WORK INSTRUCTIONS => Tell how many lines in the data below hold the string "before"; give nothing but the number.

MATERIALS PROVIDED =>
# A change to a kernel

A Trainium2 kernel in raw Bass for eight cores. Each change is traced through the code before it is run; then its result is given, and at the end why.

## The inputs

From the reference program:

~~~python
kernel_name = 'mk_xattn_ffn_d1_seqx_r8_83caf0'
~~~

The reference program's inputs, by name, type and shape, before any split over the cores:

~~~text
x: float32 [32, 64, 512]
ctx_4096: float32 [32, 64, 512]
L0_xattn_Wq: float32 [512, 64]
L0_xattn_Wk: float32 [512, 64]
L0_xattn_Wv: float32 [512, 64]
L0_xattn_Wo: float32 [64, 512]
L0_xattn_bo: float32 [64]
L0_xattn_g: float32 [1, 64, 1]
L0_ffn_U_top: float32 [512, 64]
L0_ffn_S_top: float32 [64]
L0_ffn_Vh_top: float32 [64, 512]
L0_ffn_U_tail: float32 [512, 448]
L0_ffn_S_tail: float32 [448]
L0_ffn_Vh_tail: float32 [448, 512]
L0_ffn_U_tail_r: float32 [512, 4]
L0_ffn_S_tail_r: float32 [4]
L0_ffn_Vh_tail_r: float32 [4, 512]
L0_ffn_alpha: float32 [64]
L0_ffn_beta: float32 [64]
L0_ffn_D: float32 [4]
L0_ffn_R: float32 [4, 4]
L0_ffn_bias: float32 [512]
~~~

EXPECTED ANSWER => 2